India's relations with Nepal have been a mix of high and low, euphoria and frustration. At their low, Nepal has accused India of acting like "big brother" and neighbourhood "bully" and India has often treated Nepal condescendingly. But it has never sunk so low. Unfortunately, India acted as a bully during the Madhesis' agitation.
|Nepal PM KP Sharma Oli with China's Premier Li Keqiang during Oli's China visit.|
The four-month blockade awoke Nepal to hard realities that as a landlocked country its trade and transit are prisoners of Indian whims and fancies. It has no option but to look to China to get free of the fetters that geography puts on Nepal. India took advantage of the fact that two-thirds of Nepal's trade is with India. Also, more than 90 per cent of Nepal's trade with other countries transit through India.
Besides trade and economy, there is strategic aspects of relations too that China is exploring through its engagement with Nepal. By building closer ties with Nepal, China hopes to use Nepal as a lever against India when the need arises. China is firing a warning shot to India to keep off the South China Sea islands disputes and telling India not to enter into crosshairs with direct Chinese strategic interests.
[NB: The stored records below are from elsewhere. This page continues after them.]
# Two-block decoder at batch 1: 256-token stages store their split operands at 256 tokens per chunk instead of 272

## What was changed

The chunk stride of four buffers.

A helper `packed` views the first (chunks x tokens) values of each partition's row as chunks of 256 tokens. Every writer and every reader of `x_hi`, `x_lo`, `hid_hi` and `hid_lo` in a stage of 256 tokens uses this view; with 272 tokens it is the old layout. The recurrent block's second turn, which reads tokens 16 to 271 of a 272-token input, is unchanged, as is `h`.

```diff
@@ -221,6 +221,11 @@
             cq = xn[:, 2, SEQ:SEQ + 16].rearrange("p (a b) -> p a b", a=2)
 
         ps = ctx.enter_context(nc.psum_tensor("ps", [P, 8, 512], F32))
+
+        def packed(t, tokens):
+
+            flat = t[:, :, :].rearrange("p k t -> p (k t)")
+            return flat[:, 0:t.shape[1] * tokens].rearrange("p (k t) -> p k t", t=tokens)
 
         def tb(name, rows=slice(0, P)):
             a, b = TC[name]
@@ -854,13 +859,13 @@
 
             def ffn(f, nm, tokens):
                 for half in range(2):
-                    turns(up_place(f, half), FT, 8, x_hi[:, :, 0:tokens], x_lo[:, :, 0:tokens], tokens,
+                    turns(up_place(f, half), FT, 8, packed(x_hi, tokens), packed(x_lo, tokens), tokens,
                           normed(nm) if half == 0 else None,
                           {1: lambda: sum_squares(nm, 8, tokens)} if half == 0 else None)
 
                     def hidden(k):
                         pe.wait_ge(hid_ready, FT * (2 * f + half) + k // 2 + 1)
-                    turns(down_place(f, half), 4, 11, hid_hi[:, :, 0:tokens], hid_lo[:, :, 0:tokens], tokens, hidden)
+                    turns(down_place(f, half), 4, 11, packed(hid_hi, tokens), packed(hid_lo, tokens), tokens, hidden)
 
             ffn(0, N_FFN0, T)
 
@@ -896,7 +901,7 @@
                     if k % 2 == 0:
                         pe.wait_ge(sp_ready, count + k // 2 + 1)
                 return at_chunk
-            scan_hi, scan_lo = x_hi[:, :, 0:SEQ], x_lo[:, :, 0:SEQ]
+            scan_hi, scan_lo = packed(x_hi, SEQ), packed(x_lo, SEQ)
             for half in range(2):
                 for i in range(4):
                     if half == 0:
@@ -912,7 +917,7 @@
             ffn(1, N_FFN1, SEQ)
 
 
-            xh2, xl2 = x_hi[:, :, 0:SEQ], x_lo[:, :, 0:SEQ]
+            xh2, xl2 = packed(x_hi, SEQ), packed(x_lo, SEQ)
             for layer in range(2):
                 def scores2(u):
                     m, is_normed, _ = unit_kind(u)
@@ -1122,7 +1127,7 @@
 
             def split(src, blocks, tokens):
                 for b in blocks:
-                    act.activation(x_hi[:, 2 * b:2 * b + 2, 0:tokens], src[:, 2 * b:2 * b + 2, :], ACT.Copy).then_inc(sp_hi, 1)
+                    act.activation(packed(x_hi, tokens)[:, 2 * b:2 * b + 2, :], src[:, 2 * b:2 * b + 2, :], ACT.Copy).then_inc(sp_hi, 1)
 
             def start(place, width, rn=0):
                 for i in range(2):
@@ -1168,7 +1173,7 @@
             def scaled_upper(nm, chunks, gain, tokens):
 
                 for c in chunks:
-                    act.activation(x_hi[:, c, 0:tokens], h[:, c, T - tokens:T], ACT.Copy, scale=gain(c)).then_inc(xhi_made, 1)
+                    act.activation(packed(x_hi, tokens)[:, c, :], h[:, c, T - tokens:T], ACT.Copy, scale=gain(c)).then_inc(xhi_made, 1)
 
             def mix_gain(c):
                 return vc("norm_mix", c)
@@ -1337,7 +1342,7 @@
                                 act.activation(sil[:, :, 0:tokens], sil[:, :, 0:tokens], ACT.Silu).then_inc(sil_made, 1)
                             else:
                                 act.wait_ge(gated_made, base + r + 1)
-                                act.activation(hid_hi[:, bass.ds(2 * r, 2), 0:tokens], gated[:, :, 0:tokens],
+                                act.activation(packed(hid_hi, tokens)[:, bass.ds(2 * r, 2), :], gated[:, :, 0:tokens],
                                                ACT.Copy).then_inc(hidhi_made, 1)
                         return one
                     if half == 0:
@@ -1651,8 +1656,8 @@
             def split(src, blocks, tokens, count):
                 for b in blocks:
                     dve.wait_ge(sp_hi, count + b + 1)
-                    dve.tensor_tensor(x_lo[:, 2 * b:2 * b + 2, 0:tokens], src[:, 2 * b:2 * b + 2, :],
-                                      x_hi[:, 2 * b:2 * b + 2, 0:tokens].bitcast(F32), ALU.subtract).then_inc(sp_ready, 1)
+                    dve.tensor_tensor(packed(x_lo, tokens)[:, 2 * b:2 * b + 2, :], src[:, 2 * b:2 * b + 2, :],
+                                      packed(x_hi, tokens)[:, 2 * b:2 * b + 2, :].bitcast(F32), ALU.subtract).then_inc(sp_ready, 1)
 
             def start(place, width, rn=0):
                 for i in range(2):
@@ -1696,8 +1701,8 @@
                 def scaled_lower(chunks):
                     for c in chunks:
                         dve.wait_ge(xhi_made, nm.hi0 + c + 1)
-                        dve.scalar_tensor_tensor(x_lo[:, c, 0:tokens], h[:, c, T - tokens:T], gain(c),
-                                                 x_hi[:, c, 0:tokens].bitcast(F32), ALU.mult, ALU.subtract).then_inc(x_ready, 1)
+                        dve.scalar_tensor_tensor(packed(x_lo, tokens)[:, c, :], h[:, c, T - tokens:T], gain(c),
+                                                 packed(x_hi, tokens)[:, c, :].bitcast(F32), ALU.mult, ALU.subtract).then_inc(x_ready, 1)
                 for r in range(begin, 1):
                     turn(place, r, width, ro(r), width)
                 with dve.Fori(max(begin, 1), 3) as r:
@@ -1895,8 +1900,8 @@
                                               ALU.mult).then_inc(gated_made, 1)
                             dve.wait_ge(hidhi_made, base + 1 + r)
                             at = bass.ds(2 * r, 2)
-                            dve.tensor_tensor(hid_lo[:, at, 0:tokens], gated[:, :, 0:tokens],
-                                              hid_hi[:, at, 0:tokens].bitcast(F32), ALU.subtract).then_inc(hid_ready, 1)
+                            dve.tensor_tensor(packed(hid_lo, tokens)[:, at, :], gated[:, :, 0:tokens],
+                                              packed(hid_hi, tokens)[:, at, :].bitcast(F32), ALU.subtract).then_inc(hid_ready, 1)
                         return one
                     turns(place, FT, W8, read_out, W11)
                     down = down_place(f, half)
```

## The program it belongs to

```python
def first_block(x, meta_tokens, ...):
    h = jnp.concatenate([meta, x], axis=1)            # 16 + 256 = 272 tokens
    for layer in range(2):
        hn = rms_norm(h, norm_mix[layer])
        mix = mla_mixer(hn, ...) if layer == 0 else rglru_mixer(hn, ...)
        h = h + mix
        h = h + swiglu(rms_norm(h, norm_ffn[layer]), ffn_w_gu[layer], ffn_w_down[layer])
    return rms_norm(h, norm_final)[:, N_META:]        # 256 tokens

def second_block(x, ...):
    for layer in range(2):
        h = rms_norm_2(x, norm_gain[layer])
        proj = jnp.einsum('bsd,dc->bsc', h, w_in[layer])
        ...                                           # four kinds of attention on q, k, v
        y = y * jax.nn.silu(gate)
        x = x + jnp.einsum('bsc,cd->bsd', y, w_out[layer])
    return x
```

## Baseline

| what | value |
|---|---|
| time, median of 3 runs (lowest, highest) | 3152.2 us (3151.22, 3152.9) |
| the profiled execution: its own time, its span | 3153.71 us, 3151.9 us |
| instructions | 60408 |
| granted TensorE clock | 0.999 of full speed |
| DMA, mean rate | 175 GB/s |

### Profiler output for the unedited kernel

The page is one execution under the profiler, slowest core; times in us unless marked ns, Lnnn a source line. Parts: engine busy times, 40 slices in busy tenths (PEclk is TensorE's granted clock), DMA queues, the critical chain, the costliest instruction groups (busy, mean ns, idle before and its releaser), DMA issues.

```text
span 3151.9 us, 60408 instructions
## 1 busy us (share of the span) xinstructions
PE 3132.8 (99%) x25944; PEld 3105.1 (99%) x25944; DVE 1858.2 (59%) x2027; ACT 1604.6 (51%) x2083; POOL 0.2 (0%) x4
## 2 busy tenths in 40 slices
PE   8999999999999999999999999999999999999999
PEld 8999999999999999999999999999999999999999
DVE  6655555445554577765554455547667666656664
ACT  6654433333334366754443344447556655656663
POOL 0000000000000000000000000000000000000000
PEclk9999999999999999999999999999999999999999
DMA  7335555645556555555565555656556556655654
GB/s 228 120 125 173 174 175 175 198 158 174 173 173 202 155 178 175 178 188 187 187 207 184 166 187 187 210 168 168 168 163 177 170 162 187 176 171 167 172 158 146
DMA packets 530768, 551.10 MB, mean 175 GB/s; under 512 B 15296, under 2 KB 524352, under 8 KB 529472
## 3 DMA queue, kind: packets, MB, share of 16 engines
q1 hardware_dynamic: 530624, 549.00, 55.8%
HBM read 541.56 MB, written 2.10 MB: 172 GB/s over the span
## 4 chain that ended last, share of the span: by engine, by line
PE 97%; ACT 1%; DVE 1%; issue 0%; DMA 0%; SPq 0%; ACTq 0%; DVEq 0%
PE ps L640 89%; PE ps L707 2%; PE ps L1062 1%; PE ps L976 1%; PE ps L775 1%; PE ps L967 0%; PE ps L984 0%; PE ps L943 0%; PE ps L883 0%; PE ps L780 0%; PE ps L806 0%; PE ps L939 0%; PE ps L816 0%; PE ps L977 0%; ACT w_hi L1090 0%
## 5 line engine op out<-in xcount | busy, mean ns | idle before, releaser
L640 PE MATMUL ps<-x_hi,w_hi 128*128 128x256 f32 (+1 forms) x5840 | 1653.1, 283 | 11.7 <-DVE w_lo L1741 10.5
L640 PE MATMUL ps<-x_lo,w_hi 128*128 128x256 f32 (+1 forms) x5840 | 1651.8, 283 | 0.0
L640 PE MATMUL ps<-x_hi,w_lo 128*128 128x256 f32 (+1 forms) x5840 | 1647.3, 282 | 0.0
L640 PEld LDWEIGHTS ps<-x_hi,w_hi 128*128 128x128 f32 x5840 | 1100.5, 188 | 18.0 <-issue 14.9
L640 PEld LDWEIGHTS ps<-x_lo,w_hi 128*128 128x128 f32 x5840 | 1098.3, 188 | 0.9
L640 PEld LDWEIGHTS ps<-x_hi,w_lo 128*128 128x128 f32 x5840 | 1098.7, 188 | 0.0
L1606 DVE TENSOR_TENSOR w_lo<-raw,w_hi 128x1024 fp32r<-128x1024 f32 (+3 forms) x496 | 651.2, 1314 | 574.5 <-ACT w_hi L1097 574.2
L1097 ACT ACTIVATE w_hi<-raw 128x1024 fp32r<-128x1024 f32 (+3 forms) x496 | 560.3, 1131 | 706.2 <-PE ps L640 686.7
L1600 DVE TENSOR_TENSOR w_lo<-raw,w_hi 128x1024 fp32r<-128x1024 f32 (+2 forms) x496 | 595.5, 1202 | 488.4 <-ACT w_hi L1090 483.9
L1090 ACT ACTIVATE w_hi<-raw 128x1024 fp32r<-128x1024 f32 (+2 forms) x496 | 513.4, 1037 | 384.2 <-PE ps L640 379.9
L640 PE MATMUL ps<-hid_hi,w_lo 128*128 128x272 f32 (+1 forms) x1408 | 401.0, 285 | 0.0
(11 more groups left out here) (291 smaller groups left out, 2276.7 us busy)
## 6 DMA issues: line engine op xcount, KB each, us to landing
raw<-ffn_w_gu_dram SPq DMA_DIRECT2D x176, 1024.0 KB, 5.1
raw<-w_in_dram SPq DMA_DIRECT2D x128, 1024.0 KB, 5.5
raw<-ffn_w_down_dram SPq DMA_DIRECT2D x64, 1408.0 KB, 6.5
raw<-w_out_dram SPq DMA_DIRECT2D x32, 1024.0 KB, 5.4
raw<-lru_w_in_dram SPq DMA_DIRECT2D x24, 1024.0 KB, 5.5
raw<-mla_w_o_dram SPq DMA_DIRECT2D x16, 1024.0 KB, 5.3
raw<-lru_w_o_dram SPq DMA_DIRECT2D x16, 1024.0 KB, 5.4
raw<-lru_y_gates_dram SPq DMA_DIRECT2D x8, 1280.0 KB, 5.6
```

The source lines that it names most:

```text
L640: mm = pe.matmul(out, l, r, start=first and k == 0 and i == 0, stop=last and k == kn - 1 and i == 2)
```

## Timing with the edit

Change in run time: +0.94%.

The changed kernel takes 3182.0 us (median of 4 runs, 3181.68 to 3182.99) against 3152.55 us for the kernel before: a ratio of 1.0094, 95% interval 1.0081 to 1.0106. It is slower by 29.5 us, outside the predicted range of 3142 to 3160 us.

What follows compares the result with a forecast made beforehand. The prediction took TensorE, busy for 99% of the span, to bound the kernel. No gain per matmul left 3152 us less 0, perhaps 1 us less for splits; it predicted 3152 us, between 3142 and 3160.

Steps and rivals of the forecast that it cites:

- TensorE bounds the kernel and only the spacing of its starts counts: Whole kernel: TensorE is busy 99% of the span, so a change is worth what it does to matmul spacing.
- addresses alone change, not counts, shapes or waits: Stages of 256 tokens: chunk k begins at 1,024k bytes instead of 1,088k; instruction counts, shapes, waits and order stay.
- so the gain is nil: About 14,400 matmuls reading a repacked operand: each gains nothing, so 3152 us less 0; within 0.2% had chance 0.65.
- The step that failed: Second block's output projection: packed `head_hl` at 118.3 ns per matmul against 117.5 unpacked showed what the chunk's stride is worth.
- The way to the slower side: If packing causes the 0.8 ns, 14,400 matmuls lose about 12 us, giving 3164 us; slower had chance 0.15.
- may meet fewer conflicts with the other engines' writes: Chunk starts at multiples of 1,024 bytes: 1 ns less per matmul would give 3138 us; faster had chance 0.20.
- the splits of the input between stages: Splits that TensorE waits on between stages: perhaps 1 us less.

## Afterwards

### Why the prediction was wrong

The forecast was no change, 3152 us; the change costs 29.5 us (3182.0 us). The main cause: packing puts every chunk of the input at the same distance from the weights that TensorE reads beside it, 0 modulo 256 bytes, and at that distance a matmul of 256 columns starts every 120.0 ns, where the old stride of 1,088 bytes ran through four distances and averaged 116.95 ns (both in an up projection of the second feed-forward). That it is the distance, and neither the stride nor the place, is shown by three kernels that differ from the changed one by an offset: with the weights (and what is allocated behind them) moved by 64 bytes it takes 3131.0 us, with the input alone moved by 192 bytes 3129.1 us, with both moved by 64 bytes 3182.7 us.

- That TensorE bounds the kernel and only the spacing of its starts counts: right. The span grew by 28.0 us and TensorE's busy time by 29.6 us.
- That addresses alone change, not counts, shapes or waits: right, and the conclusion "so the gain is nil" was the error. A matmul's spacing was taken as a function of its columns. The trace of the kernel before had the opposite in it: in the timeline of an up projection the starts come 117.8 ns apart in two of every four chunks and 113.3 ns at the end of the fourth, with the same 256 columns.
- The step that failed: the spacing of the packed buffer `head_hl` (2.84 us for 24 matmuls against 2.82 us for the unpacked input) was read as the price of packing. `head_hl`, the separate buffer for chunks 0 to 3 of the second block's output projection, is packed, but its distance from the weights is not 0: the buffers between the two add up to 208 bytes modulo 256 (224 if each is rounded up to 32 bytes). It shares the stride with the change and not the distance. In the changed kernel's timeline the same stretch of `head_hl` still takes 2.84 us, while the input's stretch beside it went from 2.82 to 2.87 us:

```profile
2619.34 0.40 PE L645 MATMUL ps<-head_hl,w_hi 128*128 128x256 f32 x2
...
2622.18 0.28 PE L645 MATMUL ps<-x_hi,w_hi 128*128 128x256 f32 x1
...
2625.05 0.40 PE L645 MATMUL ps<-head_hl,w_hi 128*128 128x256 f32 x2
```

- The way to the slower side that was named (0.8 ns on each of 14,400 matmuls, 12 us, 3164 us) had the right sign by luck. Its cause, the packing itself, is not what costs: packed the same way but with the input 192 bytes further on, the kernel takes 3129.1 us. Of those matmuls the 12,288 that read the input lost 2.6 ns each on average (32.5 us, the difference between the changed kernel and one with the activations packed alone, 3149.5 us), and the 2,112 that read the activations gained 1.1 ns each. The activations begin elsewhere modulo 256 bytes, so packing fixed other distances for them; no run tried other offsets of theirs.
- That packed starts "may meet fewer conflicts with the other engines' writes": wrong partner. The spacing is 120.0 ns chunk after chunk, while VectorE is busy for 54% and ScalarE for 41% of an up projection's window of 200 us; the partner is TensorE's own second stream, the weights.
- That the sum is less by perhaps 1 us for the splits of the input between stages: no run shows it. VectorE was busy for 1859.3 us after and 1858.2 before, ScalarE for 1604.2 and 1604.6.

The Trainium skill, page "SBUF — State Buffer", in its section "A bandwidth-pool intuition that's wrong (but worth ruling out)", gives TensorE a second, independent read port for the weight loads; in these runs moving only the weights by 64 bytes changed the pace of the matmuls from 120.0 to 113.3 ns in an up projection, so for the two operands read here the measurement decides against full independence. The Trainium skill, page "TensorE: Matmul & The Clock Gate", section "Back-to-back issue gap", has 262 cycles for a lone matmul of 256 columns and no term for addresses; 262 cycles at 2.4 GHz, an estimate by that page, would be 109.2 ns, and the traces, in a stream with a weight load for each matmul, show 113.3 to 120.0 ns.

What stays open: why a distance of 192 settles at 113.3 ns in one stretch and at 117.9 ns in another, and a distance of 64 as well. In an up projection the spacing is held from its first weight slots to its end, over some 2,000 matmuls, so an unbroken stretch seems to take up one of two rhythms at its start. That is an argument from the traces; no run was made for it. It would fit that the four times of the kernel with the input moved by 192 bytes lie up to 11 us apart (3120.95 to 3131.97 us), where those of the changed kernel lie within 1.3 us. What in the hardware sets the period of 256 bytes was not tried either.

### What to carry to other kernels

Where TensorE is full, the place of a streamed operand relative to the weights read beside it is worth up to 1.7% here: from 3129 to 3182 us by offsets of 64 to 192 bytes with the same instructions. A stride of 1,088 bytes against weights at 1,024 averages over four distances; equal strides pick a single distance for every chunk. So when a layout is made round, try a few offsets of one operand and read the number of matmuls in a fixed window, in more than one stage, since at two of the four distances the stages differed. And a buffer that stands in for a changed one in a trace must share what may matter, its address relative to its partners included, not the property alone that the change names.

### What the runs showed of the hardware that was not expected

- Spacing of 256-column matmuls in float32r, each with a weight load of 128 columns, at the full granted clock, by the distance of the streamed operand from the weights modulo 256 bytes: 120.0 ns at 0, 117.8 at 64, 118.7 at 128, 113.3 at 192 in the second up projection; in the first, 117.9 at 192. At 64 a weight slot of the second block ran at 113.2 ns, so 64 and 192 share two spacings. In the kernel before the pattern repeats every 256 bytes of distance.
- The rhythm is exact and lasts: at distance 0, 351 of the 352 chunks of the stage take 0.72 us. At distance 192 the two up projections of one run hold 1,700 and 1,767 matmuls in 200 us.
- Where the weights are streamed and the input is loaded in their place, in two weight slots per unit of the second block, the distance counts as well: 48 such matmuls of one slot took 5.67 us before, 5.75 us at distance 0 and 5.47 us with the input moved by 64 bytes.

This is what a commentator in Global Times of China said, "New Delhi should wake up to the fact that Nepal is a sovereign country, not a vassal of India. Instead of being forced into becoming a strategic barrier against China, Nepal should be better treated and act as a bridge between Beijing and New Delhi."
China talks of Nepal acting as a bridge realising that Nepal's dependence on India and its ties with India can't be overturned any time soon. However, Nepal's role as a bridge between Beijing and New Delhi is one aspect of India-Nepal relations. The more important aspect is the old friendship and ties, which advantage, unfortunately, India has frittered away by trying to arm-twist Nepal.
An editorial in Kathmandu's The Himalayan Times has aptly summed up Oli's visit to China. It says, "The accords with China will greatly help Nepal diversify its trade and considerably reduce its economic vulnerabilities."
Modi dispensation has so insensitively ignored the vulnerabilities of a friend to India's own strategic disadvantage.